TASK: Take each line in the entries below that holds "axis" and show it.

DATA LISTING:
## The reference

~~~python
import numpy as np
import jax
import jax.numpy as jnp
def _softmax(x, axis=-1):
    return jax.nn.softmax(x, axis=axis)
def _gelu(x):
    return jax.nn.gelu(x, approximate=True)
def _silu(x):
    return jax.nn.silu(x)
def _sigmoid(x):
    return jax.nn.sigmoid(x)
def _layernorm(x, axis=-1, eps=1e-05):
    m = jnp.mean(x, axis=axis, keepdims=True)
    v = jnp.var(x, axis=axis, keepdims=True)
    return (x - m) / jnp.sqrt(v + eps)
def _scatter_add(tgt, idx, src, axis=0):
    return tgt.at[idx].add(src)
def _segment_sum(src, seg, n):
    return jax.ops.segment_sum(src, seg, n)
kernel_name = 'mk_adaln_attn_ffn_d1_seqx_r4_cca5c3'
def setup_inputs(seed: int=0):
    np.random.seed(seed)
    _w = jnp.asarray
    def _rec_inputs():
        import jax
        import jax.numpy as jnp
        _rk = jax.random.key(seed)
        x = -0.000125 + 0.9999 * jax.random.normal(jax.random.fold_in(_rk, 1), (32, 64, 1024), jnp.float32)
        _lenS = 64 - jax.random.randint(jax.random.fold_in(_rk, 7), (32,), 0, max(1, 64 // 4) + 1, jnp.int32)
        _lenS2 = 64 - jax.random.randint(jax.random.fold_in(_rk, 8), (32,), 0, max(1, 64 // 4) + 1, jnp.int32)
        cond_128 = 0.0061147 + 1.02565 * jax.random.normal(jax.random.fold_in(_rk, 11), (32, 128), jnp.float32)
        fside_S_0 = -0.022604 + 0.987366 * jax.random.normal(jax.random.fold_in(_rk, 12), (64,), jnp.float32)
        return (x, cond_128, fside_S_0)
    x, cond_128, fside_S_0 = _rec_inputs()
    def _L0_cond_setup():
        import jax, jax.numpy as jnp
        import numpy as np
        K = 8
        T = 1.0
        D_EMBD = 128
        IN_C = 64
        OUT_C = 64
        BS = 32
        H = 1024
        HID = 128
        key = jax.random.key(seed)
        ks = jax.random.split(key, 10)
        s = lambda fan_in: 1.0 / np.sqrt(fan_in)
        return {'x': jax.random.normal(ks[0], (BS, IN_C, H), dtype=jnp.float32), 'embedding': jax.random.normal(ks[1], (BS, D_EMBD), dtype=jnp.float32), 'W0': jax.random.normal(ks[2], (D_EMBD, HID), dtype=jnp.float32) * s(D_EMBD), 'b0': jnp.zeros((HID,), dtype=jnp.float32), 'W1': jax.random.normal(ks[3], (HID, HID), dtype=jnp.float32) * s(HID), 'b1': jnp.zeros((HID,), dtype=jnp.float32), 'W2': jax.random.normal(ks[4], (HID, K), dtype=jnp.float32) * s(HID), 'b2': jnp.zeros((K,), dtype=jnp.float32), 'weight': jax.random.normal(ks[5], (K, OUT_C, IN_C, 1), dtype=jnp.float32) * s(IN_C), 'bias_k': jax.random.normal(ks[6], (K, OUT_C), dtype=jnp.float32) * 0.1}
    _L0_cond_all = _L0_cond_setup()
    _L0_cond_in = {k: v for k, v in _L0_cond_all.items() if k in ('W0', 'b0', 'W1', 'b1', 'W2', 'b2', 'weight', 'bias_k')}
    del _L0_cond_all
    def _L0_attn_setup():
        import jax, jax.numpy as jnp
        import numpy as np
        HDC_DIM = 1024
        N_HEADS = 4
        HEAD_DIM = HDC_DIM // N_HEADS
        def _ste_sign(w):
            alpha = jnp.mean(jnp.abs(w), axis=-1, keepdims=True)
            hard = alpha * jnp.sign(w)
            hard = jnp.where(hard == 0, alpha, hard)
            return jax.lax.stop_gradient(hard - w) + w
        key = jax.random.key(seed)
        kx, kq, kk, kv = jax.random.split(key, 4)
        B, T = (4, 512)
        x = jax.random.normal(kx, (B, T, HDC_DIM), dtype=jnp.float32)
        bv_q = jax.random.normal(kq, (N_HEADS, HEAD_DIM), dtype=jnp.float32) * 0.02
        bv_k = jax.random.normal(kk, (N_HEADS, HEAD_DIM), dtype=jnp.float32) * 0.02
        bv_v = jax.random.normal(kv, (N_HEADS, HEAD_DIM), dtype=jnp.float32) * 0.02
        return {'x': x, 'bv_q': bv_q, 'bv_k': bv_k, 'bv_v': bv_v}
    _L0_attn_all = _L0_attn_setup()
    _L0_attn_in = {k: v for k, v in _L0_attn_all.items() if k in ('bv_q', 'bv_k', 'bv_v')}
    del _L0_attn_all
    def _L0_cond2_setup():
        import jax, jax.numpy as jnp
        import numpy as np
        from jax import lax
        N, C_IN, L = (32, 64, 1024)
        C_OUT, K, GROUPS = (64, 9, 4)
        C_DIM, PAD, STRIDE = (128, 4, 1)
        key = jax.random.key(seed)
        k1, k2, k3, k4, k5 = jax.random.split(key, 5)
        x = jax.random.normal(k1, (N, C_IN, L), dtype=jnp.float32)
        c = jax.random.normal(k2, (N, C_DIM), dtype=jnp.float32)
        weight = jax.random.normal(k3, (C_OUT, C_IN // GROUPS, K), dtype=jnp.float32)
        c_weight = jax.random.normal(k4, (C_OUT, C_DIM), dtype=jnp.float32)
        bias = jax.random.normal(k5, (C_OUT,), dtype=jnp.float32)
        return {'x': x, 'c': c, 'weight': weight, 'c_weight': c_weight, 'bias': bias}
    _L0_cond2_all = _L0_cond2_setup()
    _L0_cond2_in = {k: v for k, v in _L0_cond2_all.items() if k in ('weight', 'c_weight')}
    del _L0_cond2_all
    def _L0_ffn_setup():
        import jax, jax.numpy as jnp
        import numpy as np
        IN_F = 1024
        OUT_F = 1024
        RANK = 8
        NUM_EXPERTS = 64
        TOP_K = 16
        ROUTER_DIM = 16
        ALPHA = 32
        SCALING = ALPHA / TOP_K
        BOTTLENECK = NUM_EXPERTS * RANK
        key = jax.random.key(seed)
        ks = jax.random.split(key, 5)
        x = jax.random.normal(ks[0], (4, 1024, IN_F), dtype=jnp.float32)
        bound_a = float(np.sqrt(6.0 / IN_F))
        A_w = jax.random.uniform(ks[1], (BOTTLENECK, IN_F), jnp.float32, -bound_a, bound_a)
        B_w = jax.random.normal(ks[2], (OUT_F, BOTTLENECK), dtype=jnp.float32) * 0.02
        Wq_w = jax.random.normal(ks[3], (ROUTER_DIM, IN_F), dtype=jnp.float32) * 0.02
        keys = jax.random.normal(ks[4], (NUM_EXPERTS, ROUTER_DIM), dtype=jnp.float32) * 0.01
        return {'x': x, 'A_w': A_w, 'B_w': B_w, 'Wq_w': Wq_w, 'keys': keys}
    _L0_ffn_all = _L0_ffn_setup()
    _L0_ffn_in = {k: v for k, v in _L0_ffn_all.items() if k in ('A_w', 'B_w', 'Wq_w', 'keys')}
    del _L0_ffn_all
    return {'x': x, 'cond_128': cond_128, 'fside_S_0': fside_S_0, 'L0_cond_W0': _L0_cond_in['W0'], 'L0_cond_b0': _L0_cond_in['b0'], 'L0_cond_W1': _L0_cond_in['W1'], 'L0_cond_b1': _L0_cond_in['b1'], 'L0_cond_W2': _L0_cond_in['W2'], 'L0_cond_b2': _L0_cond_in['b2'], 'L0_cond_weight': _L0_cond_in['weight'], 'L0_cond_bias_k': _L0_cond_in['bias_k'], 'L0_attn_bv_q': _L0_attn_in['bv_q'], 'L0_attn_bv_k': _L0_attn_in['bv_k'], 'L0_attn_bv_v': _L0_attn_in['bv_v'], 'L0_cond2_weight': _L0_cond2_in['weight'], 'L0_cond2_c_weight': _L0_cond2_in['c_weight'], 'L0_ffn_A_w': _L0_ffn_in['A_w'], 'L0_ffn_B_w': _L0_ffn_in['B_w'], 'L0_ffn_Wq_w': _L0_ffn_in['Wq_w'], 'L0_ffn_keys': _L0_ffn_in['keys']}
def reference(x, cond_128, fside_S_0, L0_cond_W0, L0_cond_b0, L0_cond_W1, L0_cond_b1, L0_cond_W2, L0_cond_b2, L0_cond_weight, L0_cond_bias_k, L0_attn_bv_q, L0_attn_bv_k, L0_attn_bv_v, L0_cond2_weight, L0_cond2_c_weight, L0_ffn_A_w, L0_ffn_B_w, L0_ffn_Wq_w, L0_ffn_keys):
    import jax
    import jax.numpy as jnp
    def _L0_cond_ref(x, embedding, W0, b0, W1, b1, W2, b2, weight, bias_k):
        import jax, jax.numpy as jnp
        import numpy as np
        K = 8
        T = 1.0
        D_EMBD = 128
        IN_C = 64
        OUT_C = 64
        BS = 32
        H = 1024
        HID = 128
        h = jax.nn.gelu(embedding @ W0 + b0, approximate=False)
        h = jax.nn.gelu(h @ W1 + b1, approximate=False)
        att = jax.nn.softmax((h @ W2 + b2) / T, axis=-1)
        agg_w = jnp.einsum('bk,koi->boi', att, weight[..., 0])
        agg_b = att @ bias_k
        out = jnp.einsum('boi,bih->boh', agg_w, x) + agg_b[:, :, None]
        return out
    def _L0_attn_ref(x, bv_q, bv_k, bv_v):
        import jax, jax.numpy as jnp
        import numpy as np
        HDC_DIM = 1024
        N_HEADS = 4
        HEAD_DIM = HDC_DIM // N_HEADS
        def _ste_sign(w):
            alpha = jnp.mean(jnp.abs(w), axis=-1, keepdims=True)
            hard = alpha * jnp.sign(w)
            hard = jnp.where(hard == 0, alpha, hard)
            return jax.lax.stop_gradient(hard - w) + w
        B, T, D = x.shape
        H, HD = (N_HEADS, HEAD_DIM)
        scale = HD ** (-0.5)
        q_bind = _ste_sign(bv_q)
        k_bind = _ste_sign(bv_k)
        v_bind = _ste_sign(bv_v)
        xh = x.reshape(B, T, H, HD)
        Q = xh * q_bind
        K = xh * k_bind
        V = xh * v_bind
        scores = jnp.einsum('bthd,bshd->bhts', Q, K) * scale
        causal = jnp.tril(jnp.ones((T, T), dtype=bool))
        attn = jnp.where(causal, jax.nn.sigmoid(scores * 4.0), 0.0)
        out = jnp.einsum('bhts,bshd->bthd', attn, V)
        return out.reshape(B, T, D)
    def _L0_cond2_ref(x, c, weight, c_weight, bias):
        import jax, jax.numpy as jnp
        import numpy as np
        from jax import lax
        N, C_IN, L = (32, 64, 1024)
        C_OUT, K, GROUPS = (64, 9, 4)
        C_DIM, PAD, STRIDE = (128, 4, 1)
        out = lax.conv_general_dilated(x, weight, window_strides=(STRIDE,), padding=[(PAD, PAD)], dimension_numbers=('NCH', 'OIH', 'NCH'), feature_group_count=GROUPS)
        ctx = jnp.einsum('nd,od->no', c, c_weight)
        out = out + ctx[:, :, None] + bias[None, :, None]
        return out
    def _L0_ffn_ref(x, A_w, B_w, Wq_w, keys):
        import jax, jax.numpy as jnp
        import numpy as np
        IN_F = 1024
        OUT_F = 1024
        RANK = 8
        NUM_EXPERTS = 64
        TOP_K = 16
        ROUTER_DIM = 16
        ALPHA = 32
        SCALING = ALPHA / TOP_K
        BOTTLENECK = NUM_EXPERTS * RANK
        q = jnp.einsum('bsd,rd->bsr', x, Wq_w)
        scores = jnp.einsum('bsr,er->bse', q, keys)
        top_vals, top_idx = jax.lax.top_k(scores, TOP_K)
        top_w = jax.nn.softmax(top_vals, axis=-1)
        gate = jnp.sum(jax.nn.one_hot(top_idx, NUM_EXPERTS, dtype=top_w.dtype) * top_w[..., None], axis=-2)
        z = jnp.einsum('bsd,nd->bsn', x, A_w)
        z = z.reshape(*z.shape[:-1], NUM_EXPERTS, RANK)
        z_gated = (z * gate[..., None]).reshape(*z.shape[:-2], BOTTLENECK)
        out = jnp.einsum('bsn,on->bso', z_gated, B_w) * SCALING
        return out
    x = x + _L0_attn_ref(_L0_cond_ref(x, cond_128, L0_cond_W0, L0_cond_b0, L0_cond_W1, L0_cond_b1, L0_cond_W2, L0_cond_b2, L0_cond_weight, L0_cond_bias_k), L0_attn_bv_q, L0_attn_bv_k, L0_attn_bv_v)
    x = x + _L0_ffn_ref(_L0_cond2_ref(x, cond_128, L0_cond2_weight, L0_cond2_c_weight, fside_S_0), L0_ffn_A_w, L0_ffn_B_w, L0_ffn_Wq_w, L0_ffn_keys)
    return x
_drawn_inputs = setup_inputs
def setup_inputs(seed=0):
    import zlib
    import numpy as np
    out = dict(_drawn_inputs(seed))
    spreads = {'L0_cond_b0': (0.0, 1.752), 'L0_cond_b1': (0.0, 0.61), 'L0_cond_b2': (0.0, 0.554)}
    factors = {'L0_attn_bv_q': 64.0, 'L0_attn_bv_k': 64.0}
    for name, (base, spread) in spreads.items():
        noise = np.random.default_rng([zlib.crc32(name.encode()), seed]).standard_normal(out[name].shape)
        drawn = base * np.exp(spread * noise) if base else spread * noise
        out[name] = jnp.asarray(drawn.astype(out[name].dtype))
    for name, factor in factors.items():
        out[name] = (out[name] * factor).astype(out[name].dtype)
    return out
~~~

ANSWER SPACE:
def _softmax(x, axis=-1):
    return jax.nn.softmax(x, axis=axis)
def _layernorm(x, axis=-1, eps=1e-05):
    m = jnp.mean(x, axis=axis, keepdims=True)
    v = jnp.var(x, axis=axis, keepdims=True)
def _scatter_add(tgt, idx, src, axis=0):
            alpha = jnp.mean(jnp.abs(w), axis=-1, keepdims=True)
        att = jax.nn.softmax((h @ W2 + b2) / T, axis=-1)
            alpha = jnp.mean(jnp.abs(w), axis=-1, keepdims=True)
        top_w = jax.nn.softmax(top_vals, axis=-1)
        gate = jnp.sum(jax.nn.one_hot(top_idx, NUM_EXPERTS, dtype=top_w.dtype) * top_w[..., None], axis=-2)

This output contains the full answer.